Terlalu Lama Tidur: Manfaat Sekali, Risiko Sebaliknya Menanti
ilustrasi-foto:Ist-
RADARTVNEWS.COM – Tidur adalah kebutuhan vital manusia, namun seperti kata pepatah serba berlebihan itu tak baik. Studi ilmiah kini mengungkap bahwa Tidur terlalu lama, atau oversleeping, berpotensi membahayakan kesehatan baik fisik maupun mental.
Berapa Sebenarnya “Terlalu Banyak”?
Panduan umum untuk orang dewasa sehat adalah tidur selama 7–9 jam per malam. Namun, kecenderungan untuk tidur lebih dari 9–10 jam secara rutin disebut sebagai oversleeping dan bisa menjadi indikator gangguan kesehatan atau kebiasaan yang perlu dievaluasi.
Risiko Kesehatan Fisik Terungkap
Penelitian meta-analisis dari jutaan orang menunjukkan hubungan signifikan antara durasi tidur panjang dan berbagai risiko kesehatan, seperti kematian dini (RR ≈ 1,39), diabetes tipe 2 (RR ≈ 1,26), penyakit kardiovaskular (RR ≈ 1,25), stroke (RR ≈ 1,46), dan obesitas (RR ≈ 1,08).

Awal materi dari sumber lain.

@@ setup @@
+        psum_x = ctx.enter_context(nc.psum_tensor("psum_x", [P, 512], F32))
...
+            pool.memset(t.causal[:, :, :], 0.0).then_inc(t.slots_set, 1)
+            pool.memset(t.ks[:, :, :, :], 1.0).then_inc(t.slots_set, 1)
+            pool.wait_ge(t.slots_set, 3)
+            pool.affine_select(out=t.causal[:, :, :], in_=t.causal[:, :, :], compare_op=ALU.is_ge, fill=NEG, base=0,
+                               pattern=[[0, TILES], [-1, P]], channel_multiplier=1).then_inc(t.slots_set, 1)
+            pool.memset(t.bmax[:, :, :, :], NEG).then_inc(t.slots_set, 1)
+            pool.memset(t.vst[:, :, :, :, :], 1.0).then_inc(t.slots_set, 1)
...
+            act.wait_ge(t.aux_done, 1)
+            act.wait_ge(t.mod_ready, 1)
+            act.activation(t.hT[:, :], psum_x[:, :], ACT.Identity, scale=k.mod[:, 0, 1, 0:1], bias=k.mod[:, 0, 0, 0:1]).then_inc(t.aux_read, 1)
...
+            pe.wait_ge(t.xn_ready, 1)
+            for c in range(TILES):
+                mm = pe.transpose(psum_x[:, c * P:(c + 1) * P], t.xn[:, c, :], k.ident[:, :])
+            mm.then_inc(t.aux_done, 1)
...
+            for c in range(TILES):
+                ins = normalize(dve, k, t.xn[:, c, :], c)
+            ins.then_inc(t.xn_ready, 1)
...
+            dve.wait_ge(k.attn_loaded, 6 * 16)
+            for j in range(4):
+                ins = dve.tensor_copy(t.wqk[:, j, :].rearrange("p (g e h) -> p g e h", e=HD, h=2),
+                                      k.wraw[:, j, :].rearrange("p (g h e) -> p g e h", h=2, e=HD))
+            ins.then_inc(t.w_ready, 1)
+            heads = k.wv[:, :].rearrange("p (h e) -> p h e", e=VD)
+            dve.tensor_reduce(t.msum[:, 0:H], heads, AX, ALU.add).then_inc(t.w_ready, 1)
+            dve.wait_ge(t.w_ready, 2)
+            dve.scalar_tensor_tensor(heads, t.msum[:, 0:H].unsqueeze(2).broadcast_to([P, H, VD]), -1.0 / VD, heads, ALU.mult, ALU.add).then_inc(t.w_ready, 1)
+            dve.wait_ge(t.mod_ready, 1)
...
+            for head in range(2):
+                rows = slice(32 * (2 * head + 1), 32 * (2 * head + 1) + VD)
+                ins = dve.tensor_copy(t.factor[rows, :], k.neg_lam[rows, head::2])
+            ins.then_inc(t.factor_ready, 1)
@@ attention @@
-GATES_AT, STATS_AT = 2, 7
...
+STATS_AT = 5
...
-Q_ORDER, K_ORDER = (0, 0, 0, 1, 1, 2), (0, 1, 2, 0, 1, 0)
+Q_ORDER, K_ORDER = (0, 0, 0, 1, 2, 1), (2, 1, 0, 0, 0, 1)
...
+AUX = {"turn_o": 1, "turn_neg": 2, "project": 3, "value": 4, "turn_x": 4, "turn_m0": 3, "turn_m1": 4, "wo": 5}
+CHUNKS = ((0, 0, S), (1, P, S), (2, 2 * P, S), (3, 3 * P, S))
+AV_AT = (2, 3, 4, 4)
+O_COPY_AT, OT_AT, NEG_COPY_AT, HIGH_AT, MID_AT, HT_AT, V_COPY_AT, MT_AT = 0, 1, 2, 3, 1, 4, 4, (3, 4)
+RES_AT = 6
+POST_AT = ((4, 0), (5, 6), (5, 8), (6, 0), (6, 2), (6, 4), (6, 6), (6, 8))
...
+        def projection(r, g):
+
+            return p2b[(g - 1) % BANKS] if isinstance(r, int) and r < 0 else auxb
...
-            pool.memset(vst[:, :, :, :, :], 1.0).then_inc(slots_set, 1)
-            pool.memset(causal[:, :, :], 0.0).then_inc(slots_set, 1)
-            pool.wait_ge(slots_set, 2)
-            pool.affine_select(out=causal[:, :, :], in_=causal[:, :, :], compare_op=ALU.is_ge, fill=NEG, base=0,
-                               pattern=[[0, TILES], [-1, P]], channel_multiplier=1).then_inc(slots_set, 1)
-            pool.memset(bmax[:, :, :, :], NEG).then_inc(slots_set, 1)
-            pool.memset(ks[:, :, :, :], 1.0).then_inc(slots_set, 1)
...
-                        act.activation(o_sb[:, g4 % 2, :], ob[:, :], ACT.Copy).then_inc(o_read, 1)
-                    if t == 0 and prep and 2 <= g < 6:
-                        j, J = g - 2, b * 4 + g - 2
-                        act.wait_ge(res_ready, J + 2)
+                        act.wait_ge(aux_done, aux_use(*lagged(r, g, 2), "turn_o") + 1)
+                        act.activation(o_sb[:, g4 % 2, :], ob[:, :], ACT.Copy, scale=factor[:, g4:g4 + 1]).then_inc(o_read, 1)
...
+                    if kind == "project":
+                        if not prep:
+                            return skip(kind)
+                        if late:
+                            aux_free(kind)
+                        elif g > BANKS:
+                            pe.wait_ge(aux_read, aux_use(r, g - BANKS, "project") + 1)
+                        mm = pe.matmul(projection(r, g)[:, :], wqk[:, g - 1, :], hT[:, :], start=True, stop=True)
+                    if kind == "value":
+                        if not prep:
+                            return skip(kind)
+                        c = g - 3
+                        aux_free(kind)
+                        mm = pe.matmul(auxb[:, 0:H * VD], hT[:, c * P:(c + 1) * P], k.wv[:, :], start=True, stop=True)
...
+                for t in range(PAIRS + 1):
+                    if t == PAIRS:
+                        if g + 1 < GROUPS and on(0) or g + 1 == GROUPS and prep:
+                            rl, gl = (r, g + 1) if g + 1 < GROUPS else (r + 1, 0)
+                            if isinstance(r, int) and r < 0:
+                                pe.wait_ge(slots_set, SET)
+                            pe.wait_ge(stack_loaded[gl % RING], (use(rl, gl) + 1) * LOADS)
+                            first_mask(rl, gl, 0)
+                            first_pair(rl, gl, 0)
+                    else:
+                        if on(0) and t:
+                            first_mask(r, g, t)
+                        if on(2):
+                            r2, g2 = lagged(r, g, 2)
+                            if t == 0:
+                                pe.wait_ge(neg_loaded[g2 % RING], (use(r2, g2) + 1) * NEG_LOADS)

Lebih lanjut, studi lanjutan menunjukkan bahwa wanita yang tidur selama 9–11 jam memiliki risiko penyakit jantung koroner 38% lebih tinggi dibanding yang tidur sekitar 8 jam. Sementara itu, durasi tidur panjang juga dikaitkan dengan hipertrofi ventrikel kiri dan disfungsi diastolik, serta tingkat peradangan tubuh yang tinggi penanda risiko gagal jantung dan stroke.
Dampak Berat: Stroke
Sebuah studi longitudinal terhadap hampir 10.000 orang (usia 42–81 tahun) menunjukkan bahwa tidur lebih dari 8 jam per hari dikaitkan dengan peningkatan risiko stroke sebesar 46%.
Mental dan Kognisi Terpengaruh
Data dari studi Framingham menunjukkan bahwa individu yang tidur lebih lama dari batas rekomendasi umumnya menampilkan performa buruk pada kemampuan memori, pemecahan masalah, dan eksekutif terutama pada mereka dengan gejala depresi.
BACA JUGA:Tidur yang Terhambat, Memahami Insomnia dan Cara Mengatasinya
Oversleeping kerap juga berhubungan dengan kondisi seperti depresi, kualitas tidur yang buruk, rasa lelah, serta kecenderungan untuk menghindari aktivitas harian.
Imunitas Melemah dan Peradangan
Tidur terlalu banyak dapat mengganggu sistem imun, menurunkan fungsi sel pertahanan tubuh, serta meningkatkan tingkat inflamasi lebih rentan terhadap infeksi dan penyakit kronis.